Where do you install tSQLt?

The question of where to install tSQLt is probably the most common question I get when I talk about unit testing T-SQL, so much so that I thought that it would be a good topic for a blog. I mention tSQLt in the title, but this covers all unit test code for T-SQL.

So to be more specific:

Where do you install unit tests and unit tests frameworks for SQL Server, which databases should have that code in them?

If we look at what databases might exist in a development process:

  • Local developer database
  • CI database on a build server
  • Test database for testers
  • QA database for user acceptance testing
  • Prod mirror or Pre-Production database for a production standby database
  • Production database

If we have tests written in tSQLt and the tSQLt framework itself then where do you install that and those tests and execute those tests?

TLDR: The answer is quite simple, in these two database types:

  • Local developer database
  • CI database on a build server

Not TLDR:

The first thing to say is, what are unit tests?

There are two top goals for unit tests:

The first is that unit tests are small pieces of code that validate that other small pieces of code work successfully.

The second goal is that unit tests guard against other developers breaking the actual pieces of code covered by the tests - you might well be the other developer in this case so I would always recommend not getting too worked up about this :).

In the list of databases, these two types are the only database types that are private and the type of databases that can typically be thrown away on a whim.

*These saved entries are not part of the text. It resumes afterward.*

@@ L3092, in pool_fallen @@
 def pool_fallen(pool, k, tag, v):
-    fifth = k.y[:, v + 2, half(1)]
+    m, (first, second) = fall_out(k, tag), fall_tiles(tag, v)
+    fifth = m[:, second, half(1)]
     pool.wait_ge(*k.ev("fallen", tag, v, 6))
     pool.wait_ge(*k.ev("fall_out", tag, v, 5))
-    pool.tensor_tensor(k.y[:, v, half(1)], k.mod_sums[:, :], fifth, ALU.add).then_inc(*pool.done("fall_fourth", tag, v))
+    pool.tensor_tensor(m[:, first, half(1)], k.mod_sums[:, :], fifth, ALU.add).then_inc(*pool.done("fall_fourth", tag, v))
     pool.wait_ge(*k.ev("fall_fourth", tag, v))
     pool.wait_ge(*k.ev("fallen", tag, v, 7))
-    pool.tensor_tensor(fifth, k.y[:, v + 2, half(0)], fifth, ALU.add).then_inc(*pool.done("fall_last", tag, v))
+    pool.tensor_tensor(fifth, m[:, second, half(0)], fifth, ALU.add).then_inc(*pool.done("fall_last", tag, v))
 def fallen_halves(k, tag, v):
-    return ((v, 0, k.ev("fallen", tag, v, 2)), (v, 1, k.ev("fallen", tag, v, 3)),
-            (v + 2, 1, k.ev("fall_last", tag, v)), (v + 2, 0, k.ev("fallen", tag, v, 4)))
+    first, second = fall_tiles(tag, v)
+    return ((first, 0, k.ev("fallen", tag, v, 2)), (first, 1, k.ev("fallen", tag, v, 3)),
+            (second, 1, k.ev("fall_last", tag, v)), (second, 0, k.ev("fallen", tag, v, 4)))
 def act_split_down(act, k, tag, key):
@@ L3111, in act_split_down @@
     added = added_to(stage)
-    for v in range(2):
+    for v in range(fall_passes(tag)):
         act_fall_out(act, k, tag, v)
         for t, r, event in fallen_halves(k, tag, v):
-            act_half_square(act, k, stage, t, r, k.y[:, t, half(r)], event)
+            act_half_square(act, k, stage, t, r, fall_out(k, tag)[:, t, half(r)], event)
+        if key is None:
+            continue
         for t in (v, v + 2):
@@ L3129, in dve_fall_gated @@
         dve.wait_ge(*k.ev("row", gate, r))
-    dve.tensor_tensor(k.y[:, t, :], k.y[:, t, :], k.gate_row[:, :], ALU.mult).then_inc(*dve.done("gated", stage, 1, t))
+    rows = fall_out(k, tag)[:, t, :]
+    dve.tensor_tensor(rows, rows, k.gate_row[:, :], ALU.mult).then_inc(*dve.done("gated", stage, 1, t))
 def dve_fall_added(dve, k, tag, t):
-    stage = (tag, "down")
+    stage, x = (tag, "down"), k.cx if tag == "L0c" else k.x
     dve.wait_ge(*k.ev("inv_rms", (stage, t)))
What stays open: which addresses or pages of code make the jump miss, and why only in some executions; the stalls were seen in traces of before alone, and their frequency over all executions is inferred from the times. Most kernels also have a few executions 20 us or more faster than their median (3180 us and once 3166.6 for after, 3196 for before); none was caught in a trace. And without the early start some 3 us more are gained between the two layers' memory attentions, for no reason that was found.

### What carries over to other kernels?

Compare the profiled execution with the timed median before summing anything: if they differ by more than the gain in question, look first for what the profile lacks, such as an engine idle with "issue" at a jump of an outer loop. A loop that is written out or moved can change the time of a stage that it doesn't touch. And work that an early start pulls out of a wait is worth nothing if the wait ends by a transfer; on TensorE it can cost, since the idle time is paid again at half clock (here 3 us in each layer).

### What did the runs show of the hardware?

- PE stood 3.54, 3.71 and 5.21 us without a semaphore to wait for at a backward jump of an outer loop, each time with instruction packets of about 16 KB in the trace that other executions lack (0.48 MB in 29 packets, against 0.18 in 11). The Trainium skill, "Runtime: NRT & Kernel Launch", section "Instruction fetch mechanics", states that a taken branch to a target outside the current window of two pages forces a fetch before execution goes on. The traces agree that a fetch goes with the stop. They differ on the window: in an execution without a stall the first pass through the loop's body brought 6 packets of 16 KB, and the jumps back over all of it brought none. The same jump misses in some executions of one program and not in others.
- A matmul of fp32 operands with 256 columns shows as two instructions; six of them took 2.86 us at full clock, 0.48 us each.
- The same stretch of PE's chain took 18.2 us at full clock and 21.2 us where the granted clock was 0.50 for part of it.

A local developer database should sit on the developer's machine and allow a developer to deploy and test their code locally without affecting anyone else. I have worked on projects with this setup, and it is easily the best to work with as a developer.

If you aren't able to have your database locally but have to either use a remote database or even worse, a shared database for testing, then you will likely get hit by other peoples breaking changes or other people debugging their code in some way blocking you from working.

When you have a shared database you have to coordinate all sorts of things like the best time to deploy and that itself is a massive time sink.

The second type of database, one for a CI build is typically only used for a single build at a time. Because a SQL Server database is, mostly, free to create on an existing server, there is no need to share CI databases. When you think about the fact that you can use Local DB to quickly and cheaply spin up a new clean, empty, fresh, happy database, why wouldn't you use this unless there was an excellent reason not to?

It is in these private databases that we can do things like deleting all the data in a table, setting all the dates of birth to a developer's favourite date or create a long-running transaction that blocks out all of the other users.

Once we move further right in our list of environments, we are less likely to want to do things such as deleting all the data in a table, and once we hit production, it is critical we don't leave test code like that in the database to be accidentally called.

Tests for a production database should be a series of smoke tests which can operate in and around the existing live production calls and data so they do not take extra transactions than the standard database does and they certainly don't modify data, other than their own.

These smoke tests are also likely to be carried out via the application, so a deploy happens and a set of application tests are typically executed to validate that the deploy has been a success - this is a long way from where we use unit tests to validate and guard code against breaking changes.

Anyway, enjoy!

Comments

If I want to know what a piece of code is intended to do the first place I look is at the unit tests.